ARS is planning to hire 50 new Behavioral Healthcare workers over the next two years. This presents a significant challenge.
One of our priorities is to be the best training organization in our region. Our goal is not just to hire the best behavioral healthcare workers we can find. Our goal is to develop the best behavioral healthcare workers available anywhere. Our goal is to not only be the regional standard in treatment. Our goal is to be the regional standard for training as well.
Wanda Cook serves as our Chief Operations Officer. She has also worked for over 35 years in the Arts training musicians. Over the years, she has trained the best concert pianists in the region.
I asked Wanda to serve as our COO for two reasons. 1) She is a master at creating efficient systems. 2) She is a master trainer. As a master trainer she has developed a training system that really works -- DRILL. DRILL is an acronym that stands for:
Do
Repeat
Integrate
Learn, and
Love
No one learns anything by reading a manual, hearing a lecture, or being told what to do. The first step in learning is to begin to Do the new practice you want to master. Reading the instructions is only a preliminary step to real learning. Learning begins when you begin to practice.
No one who begins a new practice masters it on their first try. Mastering requires repetition. You must Repeat the new practice numerous times. You must also be comfortable with making mistakes. Anything worth doing, is worth doing poorly, at first.
Learning requires repetition. ARS is a safe place to make mistakes. This is a safe place to fail. This is also a hopeful place where practice, repetition, really does make perfect. We see this in our staff every day.

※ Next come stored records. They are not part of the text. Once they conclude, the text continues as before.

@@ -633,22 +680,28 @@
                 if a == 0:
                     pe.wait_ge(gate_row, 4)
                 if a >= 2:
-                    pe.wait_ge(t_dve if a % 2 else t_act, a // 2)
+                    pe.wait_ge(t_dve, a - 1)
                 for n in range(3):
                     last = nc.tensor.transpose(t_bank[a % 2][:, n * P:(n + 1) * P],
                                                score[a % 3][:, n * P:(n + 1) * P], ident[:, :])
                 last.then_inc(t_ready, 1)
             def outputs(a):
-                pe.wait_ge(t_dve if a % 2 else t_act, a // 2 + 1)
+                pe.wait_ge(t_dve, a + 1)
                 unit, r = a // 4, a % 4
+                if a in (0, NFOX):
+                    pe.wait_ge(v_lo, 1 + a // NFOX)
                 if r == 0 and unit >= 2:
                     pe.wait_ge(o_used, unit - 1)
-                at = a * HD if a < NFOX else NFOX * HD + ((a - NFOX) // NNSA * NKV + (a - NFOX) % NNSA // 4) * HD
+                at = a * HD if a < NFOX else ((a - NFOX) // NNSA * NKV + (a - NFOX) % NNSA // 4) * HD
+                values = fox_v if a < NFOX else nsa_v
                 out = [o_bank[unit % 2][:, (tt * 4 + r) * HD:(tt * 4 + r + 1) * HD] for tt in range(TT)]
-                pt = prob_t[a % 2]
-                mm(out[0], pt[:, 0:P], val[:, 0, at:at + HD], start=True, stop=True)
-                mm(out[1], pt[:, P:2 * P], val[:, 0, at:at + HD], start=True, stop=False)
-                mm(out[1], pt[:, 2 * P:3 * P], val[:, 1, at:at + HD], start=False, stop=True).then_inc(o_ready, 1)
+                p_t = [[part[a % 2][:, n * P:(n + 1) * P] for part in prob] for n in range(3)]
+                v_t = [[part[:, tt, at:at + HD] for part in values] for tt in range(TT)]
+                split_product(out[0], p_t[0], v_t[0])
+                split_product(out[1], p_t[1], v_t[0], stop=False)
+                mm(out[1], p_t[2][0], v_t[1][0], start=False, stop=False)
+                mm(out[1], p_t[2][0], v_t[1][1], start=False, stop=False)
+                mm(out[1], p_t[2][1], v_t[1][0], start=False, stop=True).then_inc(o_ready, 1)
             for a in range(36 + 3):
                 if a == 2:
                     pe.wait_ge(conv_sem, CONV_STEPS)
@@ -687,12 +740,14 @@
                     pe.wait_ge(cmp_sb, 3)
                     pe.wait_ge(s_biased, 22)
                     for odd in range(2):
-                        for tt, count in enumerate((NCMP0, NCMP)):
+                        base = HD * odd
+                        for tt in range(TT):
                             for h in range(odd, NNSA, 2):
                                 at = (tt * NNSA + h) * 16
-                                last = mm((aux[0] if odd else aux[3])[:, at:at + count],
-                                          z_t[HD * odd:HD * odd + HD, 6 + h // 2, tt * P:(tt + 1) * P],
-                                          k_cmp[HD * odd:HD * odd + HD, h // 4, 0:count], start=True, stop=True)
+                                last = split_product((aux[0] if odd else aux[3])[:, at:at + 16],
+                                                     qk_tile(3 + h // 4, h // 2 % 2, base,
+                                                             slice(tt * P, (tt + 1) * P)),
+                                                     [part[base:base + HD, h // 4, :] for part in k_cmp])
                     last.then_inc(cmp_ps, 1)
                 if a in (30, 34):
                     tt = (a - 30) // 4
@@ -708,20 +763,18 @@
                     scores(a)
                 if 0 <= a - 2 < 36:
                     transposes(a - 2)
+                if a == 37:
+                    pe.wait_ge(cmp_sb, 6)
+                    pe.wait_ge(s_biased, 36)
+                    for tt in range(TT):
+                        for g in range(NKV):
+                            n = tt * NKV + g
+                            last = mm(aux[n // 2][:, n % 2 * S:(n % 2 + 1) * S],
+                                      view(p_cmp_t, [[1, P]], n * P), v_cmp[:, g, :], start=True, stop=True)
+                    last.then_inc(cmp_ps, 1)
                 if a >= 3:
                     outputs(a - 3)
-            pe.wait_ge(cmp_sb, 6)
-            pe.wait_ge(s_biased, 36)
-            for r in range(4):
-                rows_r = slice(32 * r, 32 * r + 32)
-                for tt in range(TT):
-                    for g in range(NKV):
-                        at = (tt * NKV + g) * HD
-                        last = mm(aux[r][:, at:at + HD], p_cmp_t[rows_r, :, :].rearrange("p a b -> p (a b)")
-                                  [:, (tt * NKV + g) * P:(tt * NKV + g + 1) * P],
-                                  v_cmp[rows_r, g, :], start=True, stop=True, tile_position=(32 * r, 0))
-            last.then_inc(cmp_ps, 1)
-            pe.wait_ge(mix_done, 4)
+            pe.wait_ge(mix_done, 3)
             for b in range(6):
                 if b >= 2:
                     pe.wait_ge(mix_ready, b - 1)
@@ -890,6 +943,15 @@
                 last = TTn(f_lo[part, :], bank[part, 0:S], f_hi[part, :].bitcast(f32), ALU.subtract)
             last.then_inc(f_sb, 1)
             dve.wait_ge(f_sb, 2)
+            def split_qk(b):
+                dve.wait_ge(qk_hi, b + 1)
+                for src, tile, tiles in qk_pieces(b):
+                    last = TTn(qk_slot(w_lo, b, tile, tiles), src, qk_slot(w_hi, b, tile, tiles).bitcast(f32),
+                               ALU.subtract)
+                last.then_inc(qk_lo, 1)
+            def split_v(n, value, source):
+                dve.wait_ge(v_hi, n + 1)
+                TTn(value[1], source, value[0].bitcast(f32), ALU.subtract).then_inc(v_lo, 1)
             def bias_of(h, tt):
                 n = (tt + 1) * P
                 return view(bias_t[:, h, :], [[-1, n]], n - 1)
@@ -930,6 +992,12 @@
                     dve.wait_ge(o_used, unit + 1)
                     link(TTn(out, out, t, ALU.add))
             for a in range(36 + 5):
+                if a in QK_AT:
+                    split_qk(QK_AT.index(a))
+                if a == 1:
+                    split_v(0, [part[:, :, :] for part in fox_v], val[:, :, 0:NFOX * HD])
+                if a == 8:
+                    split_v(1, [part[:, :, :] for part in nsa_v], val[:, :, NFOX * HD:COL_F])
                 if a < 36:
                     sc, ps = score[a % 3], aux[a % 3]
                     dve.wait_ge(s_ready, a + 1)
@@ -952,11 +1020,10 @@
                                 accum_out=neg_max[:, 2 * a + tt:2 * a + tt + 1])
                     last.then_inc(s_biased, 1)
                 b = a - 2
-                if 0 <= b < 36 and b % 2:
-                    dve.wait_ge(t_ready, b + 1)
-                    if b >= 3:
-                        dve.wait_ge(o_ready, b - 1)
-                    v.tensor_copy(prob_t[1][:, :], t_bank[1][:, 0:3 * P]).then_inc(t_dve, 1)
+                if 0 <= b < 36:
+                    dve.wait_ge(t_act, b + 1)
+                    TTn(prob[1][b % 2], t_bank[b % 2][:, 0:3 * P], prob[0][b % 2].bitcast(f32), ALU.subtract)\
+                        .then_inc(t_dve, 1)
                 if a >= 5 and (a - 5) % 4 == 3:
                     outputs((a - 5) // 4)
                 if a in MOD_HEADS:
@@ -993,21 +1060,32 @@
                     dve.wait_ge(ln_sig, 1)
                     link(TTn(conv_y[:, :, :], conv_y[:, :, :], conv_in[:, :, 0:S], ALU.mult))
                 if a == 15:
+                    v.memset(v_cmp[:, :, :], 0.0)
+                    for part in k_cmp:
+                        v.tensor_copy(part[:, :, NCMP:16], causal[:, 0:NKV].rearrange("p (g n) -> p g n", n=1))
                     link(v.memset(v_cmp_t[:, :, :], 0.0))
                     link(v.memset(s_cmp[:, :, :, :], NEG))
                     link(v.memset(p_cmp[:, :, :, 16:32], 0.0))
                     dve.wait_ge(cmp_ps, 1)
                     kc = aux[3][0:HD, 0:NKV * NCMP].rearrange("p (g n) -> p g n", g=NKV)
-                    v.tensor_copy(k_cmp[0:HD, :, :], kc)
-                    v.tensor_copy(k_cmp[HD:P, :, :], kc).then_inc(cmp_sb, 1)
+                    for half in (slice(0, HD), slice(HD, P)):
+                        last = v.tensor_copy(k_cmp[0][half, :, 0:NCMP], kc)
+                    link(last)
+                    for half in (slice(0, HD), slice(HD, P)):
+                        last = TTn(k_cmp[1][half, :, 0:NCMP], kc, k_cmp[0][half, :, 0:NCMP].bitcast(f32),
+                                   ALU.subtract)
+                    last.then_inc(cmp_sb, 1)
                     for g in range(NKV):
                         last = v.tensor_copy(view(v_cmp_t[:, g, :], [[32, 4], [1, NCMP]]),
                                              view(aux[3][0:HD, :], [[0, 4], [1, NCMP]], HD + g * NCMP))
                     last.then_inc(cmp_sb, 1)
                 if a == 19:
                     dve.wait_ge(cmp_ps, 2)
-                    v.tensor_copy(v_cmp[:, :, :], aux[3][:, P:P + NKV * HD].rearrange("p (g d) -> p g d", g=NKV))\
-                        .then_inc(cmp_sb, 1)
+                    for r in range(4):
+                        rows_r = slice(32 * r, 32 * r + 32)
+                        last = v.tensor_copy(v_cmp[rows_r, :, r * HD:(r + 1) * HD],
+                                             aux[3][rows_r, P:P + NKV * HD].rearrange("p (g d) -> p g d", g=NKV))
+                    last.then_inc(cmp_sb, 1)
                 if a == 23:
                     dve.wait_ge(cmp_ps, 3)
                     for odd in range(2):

DRILL. To master a new discipline you must DO. The next step is to Repeat what you Do.
Repetition creates deep grooves in your neural network. The Grand Canyon is the result of repitition. What began as small trickle of water running downhill eventually became the might Colorado River cutting a massive forage in the middle of the Arizona desert.
Once you begin to Do a thing, do it again. And again. And again. The best musicians in the world do not just love to perform, that love to practice. They have learned to find joy in the repitition of practicing scales on a piano, or a new rhythm on a drum kit, or in the mechanics of how to position the jaw and open one's throat, and push their breath from their diaphram to produce a clear, resonate tone singing.

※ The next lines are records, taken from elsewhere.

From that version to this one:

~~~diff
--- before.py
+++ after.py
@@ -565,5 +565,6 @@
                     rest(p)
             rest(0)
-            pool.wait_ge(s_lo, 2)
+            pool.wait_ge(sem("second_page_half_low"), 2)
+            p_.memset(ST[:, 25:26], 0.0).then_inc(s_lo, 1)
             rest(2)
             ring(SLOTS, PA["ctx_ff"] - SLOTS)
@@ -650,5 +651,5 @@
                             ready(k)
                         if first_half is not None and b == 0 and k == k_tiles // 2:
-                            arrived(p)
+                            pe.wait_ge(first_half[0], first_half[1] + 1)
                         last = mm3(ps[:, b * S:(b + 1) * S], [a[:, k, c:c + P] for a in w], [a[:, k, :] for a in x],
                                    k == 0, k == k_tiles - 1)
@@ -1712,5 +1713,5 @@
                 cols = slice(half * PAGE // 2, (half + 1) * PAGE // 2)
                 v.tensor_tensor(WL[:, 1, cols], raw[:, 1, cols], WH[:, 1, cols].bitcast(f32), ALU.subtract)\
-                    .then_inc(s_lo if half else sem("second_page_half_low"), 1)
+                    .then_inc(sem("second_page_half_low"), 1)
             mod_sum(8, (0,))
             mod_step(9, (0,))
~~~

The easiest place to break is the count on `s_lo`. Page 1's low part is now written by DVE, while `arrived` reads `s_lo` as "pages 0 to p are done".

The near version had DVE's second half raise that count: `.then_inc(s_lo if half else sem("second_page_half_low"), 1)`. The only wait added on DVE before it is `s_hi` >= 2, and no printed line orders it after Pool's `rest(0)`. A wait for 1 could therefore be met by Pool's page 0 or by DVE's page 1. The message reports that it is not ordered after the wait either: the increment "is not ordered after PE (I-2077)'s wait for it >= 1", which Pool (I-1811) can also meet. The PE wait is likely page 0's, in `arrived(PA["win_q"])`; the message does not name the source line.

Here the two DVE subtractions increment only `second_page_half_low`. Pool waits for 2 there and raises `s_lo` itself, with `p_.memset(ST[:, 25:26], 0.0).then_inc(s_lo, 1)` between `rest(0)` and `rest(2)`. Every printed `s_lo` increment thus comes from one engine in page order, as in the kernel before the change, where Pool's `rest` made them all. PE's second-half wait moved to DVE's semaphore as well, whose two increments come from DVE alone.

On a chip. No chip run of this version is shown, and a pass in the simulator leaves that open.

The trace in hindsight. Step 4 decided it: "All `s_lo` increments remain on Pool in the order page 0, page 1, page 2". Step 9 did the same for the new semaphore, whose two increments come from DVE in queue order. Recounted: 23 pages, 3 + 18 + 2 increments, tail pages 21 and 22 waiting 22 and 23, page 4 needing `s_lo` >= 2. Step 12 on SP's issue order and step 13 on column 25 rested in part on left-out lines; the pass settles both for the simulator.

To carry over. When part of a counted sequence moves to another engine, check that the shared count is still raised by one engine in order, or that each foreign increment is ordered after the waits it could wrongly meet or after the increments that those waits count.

Great musiscians love the process of music making. Likewise, great behavioral health workers love the process of healing. Drafting a DAP note can be a chore, or it can be a joy. The practice of listening to a patient unpack their trauma, and the practice of looking for the hope that is being kindled deep within their soul, and the practice of documenting what you are learning about this other human being is a process great counselors and great care coordinators and great recovery techs find joy in doing and in the opportunity to do again and again as they feel their mastery grow.

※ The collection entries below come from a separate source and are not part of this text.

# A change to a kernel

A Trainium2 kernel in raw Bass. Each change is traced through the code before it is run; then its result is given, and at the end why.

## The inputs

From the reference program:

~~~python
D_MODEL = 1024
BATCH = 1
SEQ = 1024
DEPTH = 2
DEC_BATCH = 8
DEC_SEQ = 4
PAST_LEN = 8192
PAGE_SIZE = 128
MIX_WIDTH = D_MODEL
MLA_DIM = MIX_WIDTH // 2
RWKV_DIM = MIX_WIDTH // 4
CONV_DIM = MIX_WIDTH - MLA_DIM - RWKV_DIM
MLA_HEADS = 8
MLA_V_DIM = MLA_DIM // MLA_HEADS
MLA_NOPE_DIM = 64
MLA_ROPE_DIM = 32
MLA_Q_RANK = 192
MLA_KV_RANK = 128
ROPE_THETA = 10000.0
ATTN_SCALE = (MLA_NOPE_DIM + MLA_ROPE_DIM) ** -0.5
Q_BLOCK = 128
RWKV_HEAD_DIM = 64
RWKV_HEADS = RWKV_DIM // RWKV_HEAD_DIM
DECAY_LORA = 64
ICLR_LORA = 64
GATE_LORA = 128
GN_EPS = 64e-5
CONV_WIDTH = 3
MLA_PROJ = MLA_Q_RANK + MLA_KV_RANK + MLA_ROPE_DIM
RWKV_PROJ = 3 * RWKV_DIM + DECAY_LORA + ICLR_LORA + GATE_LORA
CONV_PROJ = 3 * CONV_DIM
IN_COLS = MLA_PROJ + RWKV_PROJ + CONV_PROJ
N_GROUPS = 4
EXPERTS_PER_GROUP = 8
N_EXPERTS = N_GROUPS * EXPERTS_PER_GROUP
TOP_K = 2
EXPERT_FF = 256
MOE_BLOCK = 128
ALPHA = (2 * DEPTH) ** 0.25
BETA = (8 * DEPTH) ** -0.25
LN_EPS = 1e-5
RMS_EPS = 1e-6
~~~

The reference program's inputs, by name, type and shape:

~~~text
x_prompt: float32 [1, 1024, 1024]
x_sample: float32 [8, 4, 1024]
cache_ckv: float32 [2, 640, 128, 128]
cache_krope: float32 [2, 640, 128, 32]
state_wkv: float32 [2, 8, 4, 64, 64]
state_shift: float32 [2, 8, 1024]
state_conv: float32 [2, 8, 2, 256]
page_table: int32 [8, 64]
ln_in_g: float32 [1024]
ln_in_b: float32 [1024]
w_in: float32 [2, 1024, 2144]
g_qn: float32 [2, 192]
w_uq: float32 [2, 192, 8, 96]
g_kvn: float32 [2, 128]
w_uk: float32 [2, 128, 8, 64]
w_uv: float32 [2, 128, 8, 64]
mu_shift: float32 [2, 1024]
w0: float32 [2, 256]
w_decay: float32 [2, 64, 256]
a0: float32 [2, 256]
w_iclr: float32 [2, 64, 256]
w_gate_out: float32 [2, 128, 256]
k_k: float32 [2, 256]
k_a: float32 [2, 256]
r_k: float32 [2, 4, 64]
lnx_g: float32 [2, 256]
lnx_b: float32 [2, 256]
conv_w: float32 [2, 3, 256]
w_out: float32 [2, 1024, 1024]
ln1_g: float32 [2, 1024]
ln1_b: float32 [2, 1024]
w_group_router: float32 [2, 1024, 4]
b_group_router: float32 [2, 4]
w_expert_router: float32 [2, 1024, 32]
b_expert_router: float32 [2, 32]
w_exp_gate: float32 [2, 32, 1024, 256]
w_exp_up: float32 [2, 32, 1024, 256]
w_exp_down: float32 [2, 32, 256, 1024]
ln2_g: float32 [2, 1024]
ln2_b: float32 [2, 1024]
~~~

To Integrate a new practice into your work means to understand where it fits in the system. “Why am I learning how to count medication?’ “Why am I learning how to draft a Communication Note?” “Why am I learning how to reinforce the schedule at our residential treatment program?”
There is an answer to each of these questions and many more questions as well. Learning is not completed after you practice in new operation. Learning happens after you have created a mental map that allows you to see the reason, the purpose, the importance of doing a thing well.
Learn, then, is the fourth step in the training process. It is not the first step. Only after you Do, Repeat, and Integrate the new practice into your understanding of your specific role, and how your role fits into the larger system will have your truly Learned a new task or skill.
In the DRILL system, as important as Do, Repeat, Integrate, and Learn are, the final step is the most important step of all.
Do you Love yourself doing the work? Do you come to work excited to start the day? When you are at work do you feel competent? Do you feel successful? Do you feel important – that if you were not here doing what you love, it would all fall apart?
ARS Training is complete when you come to work and find yourself loving yourself doing the work that that you do every day.